Your assignment –
Please report each line of the data below that contains "runs".

Extracted information –

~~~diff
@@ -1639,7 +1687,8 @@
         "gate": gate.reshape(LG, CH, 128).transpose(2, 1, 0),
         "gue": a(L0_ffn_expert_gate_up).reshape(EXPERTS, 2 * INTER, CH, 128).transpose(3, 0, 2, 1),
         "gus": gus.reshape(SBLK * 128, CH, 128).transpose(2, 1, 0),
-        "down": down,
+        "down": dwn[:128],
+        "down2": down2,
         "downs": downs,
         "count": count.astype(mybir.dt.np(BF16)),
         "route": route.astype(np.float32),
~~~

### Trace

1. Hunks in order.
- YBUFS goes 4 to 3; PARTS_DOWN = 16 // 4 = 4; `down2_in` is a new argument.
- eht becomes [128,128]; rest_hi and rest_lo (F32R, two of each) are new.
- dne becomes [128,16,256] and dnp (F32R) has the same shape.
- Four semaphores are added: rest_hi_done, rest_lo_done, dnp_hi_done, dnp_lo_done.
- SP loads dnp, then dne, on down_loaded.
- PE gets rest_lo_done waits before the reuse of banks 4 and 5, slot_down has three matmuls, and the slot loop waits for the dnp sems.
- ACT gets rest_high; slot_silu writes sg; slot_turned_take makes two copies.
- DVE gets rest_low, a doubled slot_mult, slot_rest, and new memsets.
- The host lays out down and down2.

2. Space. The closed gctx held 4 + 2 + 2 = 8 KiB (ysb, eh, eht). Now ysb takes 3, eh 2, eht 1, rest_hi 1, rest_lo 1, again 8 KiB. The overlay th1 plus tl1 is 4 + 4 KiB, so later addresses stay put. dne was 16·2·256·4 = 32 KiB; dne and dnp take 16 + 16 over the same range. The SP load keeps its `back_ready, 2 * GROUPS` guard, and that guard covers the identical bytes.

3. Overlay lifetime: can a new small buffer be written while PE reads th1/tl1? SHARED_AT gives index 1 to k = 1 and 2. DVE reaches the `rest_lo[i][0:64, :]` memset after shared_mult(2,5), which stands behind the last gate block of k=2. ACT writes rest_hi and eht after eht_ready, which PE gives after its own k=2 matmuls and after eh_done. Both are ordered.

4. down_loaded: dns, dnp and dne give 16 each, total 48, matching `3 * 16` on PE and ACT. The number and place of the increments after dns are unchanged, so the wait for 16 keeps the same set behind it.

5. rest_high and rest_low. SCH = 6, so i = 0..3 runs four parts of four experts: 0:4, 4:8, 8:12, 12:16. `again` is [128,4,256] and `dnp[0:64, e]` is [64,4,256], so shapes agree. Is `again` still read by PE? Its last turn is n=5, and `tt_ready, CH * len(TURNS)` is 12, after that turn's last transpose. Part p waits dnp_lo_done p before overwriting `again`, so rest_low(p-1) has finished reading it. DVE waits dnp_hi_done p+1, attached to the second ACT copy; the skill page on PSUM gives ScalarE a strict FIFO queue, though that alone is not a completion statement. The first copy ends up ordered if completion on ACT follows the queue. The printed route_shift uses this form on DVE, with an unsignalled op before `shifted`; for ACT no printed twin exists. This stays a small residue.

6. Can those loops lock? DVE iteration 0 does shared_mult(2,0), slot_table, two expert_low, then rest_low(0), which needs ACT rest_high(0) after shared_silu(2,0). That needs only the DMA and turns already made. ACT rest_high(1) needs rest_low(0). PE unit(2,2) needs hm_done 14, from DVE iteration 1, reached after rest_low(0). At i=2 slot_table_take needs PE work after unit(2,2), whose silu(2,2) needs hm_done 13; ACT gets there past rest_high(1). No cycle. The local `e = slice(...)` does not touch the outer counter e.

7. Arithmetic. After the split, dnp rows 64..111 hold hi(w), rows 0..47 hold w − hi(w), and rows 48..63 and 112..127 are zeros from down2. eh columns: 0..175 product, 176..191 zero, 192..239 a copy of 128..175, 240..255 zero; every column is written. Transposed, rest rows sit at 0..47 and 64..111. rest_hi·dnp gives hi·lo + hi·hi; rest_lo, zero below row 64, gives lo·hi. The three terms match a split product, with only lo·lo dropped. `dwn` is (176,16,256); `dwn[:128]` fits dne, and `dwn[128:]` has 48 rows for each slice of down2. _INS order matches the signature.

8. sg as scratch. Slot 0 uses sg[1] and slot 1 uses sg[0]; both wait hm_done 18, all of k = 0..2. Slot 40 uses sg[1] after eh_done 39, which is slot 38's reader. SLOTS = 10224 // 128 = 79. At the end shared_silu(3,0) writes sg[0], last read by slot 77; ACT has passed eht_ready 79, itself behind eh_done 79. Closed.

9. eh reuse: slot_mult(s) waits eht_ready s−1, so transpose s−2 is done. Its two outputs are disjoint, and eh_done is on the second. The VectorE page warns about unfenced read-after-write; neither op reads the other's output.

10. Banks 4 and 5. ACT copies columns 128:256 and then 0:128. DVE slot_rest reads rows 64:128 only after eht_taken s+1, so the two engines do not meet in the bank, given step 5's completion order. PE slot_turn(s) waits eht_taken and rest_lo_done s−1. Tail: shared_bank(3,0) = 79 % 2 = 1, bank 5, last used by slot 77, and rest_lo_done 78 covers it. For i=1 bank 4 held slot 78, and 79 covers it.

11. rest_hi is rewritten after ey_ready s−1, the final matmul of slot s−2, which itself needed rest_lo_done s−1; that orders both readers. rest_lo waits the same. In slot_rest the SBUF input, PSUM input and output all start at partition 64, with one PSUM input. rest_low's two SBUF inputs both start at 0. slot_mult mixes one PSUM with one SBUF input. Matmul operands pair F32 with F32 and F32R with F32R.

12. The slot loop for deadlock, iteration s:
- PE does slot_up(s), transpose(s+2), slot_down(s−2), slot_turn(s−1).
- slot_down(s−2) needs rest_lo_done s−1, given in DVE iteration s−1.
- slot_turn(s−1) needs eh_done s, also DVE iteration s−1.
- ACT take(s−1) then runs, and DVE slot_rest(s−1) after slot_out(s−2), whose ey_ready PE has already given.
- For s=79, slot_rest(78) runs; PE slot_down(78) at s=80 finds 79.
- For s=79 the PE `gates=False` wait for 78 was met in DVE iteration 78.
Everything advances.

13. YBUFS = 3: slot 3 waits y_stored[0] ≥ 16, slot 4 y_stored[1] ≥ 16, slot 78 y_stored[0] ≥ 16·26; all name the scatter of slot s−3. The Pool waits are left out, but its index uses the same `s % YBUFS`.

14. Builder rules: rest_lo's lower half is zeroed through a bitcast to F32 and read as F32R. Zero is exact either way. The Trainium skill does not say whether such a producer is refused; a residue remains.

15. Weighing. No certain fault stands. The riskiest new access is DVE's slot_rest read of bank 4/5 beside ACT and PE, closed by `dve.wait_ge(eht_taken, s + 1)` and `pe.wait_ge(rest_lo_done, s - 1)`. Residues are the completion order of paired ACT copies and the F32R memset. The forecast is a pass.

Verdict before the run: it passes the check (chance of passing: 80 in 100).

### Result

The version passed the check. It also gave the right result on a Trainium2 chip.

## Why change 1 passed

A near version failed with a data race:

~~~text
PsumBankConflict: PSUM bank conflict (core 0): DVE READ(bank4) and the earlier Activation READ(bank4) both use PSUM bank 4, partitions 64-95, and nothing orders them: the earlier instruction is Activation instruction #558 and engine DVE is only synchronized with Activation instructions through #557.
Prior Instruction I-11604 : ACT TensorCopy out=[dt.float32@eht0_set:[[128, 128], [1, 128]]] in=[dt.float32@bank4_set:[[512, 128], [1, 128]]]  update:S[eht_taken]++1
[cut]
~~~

Your response –
5. rest_high and rest_low. SCH = 6, so i = 0..3 runs four parts of four experts: 0:4, 4:8, 8:12, 12:16. `again` is [128,4,256] and `dnp[0:64, e]` is [64,4,256], so shapes agree. Is `again` still read by PE? Its last turn is n=5, and `tt_ready, CH * len(TURNS)` is 12, after that turn's last transpose. Part p waits dnp_lo_done p before overwriting `again`, so rest_low(p-1) has finished reading it. DVE waits dnp_hi_done p+1, attached to the second ACT copy; the skill page on PSUM gives ScalarE a strict FIFO queue, though that alone is not a completion statement. The first copy ends up ordered if completion on ACT follows the queue. The printed route_shift uses this form on DVE, with an unsignalled op before `shifted`; for ACT no printed twin exists. This stays a small residue.
- ACT take(s−1) then runs, and DVE slot_rest(s−1) after slot_out(s−2), whose ey_ready PE has already given.
- For s=79, slot_rest(78) runs; PE slot_down(78) at s=80 finds 79.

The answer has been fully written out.